Stored records:
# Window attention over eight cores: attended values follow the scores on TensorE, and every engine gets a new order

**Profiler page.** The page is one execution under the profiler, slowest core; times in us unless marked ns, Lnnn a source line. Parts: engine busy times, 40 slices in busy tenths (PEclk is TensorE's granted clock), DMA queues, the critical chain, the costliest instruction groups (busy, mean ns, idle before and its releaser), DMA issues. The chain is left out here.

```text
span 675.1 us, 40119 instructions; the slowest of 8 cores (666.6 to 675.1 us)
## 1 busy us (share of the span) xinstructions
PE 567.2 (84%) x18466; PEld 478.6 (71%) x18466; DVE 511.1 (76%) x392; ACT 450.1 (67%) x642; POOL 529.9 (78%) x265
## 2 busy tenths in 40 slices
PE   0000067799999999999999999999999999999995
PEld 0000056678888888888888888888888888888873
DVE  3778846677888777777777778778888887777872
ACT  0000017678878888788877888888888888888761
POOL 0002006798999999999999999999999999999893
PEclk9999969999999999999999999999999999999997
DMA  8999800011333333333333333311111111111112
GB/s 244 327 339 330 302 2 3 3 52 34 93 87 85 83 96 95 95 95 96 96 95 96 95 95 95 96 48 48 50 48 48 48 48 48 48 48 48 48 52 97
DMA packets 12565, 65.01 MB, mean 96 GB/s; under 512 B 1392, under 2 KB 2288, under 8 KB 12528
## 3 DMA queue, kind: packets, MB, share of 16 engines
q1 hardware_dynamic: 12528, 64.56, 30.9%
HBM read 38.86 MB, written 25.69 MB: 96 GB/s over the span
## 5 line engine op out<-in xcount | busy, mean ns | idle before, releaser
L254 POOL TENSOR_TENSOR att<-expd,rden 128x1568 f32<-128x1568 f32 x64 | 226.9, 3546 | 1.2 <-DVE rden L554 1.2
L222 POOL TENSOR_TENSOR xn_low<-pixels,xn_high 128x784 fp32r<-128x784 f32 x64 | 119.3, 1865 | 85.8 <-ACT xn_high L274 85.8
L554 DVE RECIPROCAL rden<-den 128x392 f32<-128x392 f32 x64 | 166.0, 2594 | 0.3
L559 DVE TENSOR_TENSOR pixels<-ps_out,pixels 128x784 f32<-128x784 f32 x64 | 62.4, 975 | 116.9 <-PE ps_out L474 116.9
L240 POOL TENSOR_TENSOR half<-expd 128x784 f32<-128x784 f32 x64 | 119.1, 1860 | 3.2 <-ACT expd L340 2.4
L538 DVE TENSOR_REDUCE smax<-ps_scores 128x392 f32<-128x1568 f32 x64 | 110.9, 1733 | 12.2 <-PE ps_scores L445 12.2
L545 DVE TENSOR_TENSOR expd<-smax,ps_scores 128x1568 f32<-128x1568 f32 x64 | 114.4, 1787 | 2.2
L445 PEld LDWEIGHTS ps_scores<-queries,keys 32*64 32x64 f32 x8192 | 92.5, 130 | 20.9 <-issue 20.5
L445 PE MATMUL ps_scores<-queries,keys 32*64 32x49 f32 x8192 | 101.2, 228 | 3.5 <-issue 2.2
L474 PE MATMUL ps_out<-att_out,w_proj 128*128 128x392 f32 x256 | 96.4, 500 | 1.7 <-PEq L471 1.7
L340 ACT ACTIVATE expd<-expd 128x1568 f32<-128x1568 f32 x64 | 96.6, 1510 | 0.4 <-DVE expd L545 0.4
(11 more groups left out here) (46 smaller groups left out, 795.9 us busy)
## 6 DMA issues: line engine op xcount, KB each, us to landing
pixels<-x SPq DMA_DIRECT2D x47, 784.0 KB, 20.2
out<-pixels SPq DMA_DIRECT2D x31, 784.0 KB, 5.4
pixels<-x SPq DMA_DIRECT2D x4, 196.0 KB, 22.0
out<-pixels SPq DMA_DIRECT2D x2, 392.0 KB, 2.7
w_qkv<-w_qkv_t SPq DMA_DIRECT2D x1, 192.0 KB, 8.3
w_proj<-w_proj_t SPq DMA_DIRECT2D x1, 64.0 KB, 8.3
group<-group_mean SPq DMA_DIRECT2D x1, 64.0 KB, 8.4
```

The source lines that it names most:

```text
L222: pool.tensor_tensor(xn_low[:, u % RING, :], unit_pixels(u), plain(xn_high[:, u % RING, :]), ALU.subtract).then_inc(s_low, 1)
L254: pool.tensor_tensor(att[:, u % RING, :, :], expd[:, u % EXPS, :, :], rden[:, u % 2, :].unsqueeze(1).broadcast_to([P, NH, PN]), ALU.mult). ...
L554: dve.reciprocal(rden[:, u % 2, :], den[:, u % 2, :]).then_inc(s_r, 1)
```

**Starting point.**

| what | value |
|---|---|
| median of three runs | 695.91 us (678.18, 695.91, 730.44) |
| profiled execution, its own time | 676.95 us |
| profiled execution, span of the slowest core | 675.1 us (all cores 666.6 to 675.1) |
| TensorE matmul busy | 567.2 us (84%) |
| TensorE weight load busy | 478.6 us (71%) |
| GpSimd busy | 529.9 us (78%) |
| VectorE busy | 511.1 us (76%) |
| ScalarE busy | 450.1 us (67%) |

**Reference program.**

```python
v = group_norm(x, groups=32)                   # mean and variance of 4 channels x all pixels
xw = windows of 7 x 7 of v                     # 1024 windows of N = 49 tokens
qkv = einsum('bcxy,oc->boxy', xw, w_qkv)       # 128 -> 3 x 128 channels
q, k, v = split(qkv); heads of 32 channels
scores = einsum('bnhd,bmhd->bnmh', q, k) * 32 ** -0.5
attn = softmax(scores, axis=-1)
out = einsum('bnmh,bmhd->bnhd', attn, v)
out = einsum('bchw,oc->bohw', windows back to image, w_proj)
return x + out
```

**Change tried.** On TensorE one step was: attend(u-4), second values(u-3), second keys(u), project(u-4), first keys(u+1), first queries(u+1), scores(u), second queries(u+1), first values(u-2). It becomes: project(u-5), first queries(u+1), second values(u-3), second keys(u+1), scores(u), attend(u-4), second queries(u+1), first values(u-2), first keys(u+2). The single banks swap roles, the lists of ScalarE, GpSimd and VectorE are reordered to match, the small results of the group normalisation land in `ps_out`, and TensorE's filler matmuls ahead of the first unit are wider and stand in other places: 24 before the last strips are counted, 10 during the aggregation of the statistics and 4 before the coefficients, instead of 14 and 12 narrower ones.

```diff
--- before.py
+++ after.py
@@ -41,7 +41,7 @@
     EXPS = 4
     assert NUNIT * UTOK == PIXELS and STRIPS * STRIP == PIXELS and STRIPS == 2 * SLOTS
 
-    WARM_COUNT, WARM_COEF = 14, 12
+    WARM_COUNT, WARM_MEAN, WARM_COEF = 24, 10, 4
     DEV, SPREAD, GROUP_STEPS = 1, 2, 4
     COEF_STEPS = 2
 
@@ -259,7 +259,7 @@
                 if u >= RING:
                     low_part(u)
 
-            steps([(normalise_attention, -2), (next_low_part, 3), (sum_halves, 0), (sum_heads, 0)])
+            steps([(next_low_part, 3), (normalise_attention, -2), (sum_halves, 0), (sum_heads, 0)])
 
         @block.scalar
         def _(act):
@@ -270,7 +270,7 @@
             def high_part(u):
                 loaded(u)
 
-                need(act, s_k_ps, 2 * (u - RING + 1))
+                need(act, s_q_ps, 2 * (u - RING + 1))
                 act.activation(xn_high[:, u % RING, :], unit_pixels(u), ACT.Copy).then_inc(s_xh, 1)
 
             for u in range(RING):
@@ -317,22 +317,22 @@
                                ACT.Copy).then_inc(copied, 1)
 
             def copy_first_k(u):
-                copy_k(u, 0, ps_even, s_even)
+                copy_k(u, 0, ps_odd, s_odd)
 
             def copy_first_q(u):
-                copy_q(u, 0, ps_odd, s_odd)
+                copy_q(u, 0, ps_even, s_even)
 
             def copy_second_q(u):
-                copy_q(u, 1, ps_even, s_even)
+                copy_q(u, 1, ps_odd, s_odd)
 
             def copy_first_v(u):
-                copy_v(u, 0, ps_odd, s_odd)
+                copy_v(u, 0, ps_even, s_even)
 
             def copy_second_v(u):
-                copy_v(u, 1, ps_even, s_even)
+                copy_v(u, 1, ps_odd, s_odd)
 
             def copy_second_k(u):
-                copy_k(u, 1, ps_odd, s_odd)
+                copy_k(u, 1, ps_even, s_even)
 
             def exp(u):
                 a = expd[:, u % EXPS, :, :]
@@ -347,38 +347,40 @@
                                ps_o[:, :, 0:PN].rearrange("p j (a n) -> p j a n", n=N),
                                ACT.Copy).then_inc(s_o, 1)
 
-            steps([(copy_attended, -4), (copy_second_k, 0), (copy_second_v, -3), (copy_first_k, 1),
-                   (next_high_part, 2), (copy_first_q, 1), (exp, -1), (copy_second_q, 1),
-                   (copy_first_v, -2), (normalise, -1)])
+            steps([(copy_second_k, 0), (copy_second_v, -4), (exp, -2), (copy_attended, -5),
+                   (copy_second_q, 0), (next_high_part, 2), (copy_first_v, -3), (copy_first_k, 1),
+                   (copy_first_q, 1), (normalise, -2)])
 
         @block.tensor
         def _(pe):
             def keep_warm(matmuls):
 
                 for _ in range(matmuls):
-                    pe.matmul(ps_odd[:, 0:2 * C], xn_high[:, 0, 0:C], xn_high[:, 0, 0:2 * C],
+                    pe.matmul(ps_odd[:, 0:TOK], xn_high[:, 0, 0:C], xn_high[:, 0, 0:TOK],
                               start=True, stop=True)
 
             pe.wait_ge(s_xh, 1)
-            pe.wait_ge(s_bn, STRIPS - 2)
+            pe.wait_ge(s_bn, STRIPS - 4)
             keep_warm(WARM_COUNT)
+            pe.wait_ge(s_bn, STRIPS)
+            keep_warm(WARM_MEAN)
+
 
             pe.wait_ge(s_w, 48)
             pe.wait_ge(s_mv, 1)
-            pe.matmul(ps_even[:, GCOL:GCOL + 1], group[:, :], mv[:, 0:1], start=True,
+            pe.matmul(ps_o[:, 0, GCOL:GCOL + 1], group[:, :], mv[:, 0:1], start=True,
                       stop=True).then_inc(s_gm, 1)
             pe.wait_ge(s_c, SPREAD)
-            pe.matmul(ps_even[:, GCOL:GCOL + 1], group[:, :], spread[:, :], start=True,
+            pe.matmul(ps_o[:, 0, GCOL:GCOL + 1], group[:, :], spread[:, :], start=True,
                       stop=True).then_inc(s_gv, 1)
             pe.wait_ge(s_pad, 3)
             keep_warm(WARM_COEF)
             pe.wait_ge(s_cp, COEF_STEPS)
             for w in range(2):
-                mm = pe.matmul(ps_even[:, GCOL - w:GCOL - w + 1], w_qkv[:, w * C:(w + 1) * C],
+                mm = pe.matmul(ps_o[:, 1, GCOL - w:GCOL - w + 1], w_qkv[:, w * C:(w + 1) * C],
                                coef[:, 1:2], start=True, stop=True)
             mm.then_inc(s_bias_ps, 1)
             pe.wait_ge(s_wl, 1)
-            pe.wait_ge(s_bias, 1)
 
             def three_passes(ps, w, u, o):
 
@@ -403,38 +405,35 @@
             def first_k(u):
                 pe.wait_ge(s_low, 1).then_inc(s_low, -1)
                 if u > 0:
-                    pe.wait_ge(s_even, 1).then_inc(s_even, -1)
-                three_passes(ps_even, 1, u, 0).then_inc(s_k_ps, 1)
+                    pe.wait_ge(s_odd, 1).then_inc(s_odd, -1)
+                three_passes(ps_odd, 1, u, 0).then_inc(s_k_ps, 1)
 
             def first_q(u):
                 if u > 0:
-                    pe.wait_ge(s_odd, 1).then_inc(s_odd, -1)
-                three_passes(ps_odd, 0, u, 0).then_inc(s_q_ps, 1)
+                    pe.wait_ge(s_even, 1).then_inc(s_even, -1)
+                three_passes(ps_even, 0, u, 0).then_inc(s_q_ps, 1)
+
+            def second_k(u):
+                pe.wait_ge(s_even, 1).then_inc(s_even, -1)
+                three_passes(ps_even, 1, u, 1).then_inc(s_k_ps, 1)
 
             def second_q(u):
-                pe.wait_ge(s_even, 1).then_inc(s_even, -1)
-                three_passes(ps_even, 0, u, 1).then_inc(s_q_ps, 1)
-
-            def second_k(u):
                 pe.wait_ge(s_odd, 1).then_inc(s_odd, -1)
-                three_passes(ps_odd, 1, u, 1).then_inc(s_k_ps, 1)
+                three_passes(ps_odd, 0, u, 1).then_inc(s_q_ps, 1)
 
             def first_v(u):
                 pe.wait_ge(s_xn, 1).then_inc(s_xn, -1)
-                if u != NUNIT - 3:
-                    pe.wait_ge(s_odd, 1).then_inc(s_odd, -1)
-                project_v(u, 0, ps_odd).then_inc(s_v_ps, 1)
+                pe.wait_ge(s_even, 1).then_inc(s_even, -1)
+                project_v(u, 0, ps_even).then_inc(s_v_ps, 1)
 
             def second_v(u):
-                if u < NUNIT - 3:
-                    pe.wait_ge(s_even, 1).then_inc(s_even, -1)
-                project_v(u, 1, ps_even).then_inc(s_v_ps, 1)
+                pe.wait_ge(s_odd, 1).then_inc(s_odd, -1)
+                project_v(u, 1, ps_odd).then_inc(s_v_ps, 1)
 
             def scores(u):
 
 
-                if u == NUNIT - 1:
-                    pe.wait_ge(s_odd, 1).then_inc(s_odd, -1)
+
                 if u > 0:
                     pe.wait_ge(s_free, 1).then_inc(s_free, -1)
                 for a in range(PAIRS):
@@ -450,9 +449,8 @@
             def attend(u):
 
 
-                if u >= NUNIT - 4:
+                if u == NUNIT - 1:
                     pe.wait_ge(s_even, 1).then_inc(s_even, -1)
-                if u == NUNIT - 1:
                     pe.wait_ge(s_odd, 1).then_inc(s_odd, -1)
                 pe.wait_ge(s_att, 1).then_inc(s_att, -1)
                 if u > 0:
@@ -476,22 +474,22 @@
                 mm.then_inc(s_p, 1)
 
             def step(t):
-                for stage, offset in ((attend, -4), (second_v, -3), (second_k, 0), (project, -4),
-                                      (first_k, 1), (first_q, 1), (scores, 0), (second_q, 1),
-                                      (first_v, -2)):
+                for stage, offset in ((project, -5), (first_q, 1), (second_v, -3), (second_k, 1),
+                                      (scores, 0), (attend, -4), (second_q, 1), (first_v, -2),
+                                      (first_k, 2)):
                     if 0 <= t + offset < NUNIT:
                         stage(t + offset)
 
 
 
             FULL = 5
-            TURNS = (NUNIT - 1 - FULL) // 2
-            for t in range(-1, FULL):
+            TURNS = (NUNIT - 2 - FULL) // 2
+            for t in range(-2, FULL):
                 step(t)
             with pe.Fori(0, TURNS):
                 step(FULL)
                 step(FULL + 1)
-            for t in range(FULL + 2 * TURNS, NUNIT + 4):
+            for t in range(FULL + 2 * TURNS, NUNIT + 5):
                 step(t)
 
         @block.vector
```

Exercise aim
Where in the records does the word "VectorE" appear? Copy each line that holds it.

Answer section
| VectorE busy | 511.1 us (76%) |
**Change tried.** On TensorE one step was: attend(u-4), second values(u-3), second keys(u), project(u-4), first keys(u+1), first queries(u+1), scores(u), second queries(u+1), first values(u-2). It becomes: project(u-5), first queries(u+1), second values(u-3), second keys(u+1), scores(u), attend(u-4), second queries(u+1), first values(u-2), first keys(u+2). The single banks swap roles, the lists of ScalarE, GpSimd and VectorE are reordered to match, the small results of the group normalisation land in `ps_out`, and TensorE's filler matmuls ahead of the first unit are wider and stand in other places: 24 before the last strips are counted, 10 during the aggregation of the statistics and 4 before the coefficients, instead of 14 and 12 narrower ones.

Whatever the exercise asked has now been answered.